The review date protocol matters for a specific operational reason: it is what allows the founder to close the loop at intake. When an idea gets parked with a review date, the brain registers it as resolved — not abandoned, but scheduled. That registration is what eliminates the background processing that open loops produce. The cognitive relief is a direct result of the review date existing, not just the item being written down.
What the Holding System Does for Operational Throughput
The operational outcome of a functioning Holding System is not just reduced cognitive load for the founder — though that is real and significant. It is an increase in execution quality across the entire team.
When the DA is managing the Holding System and new ideas have a managed entry point, the number of direction-shifting interruptions that reach the team drops significantly. A team that was previously receiving informal direction updates via Slack at irregular intervals — each one requiring them to mentally recalibrate what they were working toward — is now executing against a stable brief between formally scheduled reviews. The work they produce is better because they are not rebuilding their mental model of the priority every few days.
The founder’s own execution improves for the same reason. Hours that were previously spent in informal re-evaluation mode — mentally revisiting parked ideas, comparing new arrivals against the current direction, negotiating internally about whether something is worth acting on — are returned to execution against the committed direction.
How to Hand Off Holding System Management to a DA
The handoff process has four components.
The DA needs access to every location where the founder currently captures ideas. This is often a longer list than founders expect — a specific notes app, a voice memo folder, a dedicated email label, a channel in Slack, a physical notebook. All of it needs to be visible to the DA.
The DA needs a clear brief on what the current committed direction is and what the operational priorities are for the current cycle. Without this, the DA cannot make accurate intake recommendations — they cannot distinguish between an idea that serves the current direction and one that belongs in the Holding System if they do not have a clear picture of what the current direction is.
The founder and DA need a standing review cadence — a recurring 30-to-60-minute meeting, typically monthly, where accumulated items get processed and existing parked items with upcoming review dates get evaluated. This meeting does not replace the day-30 and day-60 milestone reviews. It is specifically for Holding System maintenance.
The founder needs to commit to routing new ideas through the DA rather than acting on them directly. This is the behavioral component of the handoff and the most common point of failure. If the founder continues to respond to new ideas by opening new work streams without routing them through the intake process, the Holding System cannot function as designed. The routing commitment is the condition that makes everything else work.

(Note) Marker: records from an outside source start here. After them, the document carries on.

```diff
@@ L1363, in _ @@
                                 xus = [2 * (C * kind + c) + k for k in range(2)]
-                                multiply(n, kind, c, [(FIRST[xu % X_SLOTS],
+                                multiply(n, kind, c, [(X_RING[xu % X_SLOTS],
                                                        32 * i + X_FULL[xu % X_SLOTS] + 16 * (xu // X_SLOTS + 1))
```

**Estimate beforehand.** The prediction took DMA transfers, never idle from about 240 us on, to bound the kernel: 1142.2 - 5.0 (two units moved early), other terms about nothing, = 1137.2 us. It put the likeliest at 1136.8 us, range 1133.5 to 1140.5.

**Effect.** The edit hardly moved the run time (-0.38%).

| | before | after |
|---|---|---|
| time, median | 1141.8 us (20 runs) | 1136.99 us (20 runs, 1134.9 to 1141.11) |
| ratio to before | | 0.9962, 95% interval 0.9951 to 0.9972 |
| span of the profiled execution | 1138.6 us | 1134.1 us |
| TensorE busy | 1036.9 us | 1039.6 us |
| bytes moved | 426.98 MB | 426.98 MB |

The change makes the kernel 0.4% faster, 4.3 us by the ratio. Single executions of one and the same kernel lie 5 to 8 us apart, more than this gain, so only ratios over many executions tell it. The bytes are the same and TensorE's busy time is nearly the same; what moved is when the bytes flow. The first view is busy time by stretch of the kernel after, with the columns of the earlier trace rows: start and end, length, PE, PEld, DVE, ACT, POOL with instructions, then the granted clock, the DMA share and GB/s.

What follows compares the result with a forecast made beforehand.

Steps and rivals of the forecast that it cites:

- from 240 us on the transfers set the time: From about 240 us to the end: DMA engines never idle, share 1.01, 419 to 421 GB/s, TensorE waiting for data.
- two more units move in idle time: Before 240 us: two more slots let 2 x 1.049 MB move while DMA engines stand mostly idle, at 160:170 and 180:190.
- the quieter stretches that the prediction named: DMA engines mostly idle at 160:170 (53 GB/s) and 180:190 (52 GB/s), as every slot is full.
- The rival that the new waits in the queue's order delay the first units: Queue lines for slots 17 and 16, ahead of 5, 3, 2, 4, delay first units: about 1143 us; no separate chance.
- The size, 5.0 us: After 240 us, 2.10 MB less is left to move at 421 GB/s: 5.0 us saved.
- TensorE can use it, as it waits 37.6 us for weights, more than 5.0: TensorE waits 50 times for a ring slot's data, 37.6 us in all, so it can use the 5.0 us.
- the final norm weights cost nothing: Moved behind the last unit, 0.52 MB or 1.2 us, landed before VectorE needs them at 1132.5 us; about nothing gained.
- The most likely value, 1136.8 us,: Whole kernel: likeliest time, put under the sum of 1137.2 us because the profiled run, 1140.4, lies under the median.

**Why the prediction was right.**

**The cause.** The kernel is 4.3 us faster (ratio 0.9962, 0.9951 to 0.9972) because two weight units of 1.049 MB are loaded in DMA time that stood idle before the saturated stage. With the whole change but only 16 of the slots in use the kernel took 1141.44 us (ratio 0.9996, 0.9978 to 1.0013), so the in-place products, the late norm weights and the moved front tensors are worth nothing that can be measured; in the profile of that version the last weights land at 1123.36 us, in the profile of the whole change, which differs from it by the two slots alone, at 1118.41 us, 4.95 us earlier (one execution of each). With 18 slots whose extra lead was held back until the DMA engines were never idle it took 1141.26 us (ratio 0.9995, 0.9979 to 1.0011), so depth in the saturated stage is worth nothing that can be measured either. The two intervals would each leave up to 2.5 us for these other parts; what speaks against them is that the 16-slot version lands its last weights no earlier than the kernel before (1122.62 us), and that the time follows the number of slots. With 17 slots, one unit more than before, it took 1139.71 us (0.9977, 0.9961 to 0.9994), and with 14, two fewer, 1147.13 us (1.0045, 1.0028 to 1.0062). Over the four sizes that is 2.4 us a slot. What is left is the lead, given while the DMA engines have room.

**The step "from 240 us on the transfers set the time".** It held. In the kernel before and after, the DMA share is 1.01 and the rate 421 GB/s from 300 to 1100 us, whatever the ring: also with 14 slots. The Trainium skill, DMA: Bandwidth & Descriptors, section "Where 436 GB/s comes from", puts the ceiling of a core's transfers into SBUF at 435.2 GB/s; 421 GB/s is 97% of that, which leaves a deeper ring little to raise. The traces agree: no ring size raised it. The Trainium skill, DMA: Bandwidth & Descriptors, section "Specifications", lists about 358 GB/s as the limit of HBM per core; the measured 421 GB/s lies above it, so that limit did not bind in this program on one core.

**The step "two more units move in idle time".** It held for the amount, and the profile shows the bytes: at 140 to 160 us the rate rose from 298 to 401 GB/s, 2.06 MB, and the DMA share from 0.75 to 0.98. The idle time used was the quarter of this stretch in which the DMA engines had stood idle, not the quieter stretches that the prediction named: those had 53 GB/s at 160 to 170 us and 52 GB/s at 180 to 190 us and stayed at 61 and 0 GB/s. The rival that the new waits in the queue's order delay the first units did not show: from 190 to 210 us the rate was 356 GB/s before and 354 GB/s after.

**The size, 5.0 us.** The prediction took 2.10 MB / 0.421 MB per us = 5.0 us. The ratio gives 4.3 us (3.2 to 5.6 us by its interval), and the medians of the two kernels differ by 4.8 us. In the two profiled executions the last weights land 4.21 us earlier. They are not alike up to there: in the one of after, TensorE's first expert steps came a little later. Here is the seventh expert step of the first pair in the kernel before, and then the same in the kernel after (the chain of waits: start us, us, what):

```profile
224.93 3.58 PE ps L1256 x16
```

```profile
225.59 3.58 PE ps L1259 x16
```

For nonprofit organizations: boards and leadership teams generate ideas continuously, and without a structured holding system, those ideas either get acted on immediately — overloading the program team — or get lost entirely, which erodes board engagement over time. A DA-managed Holding System with clear review dates gives nonprofit leadership a mechanism for honoring every idea without acting on all of them at once. Items that cannot be pursued in the current cycle stay visible, stay scheduled, and stay available for consideration when capacity shifts.